▶ **Stored items**
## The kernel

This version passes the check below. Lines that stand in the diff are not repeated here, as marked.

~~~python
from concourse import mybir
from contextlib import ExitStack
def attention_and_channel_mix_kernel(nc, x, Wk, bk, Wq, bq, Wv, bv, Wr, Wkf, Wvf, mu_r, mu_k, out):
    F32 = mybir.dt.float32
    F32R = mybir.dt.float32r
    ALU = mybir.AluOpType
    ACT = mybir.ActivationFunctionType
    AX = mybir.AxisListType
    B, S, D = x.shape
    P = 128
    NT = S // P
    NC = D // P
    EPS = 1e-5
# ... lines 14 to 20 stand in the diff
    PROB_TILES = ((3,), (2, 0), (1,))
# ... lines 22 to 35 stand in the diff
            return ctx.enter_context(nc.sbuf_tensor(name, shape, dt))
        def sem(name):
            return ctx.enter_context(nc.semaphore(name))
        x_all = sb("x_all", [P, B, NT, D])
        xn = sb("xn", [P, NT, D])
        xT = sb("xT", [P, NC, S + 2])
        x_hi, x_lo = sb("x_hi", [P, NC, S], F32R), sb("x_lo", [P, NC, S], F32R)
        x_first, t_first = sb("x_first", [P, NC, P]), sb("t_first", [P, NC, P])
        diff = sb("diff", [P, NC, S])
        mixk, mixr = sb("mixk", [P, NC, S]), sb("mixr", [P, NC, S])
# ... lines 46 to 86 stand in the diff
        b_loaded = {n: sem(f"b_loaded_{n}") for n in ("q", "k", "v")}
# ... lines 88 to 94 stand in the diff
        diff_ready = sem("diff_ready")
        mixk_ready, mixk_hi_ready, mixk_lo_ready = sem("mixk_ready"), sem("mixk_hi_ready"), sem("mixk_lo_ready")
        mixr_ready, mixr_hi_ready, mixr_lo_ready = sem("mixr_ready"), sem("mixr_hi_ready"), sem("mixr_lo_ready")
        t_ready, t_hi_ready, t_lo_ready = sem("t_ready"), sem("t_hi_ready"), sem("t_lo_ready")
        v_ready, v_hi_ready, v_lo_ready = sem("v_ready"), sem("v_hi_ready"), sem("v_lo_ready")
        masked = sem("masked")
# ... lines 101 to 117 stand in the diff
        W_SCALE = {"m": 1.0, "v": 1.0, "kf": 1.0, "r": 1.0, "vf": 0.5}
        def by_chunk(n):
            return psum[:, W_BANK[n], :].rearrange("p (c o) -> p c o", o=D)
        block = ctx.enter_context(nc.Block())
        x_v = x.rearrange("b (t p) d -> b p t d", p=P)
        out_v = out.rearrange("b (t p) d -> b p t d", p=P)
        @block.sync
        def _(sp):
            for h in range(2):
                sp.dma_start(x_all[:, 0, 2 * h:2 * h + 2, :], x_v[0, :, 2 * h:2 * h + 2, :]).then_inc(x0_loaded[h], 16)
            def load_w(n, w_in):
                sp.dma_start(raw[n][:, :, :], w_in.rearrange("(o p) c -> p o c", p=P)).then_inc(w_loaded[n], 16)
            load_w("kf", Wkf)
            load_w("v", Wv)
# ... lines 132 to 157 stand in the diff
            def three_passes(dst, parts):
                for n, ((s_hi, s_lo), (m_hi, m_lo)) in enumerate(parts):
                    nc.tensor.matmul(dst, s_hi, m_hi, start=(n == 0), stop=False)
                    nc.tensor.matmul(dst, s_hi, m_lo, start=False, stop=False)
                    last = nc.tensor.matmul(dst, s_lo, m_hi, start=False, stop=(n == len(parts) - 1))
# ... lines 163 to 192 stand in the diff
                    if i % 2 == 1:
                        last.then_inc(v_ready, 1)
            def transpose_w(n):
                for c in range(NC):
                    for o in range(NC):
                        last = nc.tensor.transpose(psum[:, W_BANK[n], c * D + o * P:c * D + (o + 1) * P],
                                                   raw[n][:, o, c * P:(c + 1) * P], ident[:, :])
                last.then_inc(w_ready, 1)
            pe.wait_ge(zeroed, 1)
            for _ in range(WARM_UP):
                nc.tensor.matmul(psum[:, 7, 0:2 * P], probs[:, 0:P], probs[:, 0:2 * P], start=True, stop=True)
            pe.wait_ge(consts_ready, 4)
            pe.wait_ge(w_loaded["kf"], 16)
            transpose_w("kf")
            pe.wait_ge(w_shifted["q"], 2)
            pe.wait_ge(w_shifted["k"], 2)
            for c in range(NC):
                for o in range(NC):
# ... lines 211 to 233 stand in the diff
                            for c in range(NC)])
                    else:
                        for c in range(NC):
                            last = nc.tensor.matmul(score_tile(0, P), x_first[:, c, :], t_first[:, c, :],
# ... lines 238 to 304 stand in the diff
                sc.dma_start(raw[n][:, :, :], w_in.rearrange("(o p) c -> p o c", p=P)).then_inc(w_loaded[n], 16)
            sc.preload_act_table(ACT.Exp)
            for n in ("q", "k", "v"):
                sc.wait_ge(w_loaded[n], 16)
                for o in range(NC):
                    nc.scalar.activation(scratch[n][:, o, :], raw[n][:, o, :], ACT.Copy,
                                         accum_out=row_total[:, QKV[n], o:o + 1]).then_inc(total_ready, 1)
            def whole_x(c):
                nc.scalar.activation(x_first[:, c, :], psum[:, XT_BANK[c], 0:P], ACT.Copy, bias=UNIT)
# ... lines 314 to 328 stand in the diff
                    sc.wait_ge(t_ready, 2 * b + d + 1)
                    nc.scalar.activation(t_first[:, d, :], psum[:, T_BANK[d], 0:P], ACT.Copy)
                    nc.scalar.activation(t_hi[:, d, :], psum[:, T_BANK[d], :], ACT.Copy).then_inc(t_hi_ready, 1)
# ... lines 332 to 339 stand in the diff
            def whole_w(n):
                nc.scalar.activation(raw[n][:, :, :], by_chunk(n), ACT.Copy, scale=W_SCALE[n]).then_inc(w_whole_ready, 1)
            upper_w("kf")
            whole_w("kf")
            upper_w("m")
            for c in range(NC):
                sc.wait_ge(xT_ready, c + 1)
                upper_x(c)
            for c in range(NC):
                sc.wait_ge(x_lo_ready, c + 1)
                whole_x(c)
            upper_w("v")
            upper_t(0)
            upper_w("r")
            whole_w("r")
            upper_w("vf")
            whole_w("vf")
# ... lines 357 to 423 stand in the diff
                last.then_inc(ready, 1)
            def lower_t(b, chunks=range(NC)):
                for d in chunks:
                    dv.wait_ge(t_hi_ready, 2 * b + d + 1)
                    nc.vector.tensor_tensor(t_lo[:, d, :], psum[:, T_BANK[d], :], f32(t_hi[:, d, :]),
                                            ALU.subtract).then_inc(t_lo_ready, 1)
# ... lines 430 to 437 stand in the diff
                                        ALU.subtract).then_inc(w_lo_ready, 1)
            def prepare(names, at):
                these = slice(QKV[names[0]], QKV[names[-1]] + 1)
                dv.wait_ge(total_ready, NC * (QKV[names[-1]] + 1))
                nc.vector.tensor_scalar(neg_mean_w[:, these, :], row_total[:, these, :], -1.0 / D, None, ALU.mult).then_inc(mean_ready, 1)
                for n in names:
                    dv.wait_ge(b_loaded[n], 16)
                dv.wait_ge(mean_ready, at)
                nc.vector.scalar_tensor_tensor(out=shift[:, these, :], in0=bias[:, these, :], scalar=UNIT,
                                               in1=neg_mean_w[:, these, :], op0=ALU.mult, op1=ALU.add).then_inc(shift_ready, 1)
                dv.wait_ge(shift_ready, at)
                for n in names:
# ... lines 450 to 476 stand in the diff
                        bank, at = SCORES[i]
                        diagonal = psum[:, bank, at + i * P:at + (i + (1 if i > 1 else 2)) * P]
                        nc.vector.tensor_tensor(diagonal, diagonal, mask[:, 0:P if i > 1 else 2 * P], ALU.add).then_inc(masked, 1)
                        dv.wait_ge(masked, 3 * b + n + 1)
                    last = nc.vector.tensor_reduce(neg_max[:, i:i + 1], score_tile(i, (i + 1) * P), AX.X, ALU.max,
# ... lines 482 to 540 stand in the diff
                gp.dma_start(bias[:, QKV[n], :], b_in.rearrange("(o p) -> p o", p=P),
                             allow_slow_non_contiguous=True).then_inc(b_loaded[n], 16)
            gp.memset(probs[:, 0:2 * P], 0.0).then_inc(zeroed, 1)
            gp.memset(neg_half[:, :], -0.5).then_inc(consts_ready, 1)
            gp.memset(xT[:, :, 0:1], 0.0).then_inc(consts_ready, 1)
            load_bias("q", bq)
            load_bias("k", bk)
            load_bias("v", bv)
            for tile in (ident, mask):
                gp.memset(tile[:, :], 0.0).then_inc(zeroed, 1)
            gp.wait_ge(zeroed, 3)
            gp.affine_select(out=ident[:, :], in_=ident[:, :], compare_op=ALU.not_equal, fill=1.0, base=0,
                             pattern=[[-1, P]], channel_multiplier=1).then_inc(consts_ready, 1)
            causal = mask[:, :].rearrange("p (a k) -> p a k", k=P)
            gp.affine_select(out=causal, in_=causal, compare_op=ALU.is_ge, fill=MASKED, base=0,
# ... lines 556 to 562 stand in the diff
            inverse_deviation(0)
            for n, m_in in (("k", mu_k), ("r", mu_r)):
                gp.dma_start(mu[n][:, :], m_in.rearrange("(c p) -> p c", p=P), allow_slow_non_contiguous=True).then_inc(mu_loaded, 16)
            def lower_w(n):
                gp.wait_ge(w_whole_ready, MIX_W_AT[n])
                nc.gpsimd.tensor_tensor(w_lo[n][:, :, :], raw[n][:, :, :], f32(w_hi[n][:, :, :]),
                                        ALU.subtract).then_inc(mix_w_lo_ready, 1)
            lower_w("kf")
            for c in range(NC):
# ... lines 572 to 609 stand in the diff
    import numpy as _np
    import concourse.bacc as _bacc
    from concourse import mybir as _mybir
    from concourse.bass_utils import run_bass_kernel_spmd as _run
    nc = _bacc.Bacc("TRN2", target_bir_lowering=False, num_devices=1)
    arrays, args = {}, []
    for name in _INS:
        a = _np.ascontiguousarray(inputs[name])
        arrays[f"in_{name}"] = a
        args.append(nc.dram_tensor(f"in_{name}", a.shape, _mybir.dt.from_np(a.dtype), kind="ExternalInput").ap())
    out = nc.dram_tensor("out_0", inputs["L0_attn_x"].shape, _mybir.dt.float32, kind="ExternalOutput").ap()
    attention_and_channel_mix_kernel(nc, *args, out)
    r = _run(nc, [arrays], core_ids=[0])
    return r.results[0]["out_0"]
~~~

▶ **Exercise objective**
If a line of the data above contains "diagonal", copy it out.

▶ **Result for this exercise**
                        diagonal = psum[:, bank, at + i * P:at + (i + (1 if i > 1 else 2)) * P]
                        nc.vector.tensor_tensor(diagonal, diagonal, mask[:, 0:P if i > 1 else 2 * P], ALU.add).then_inc(masked, 1)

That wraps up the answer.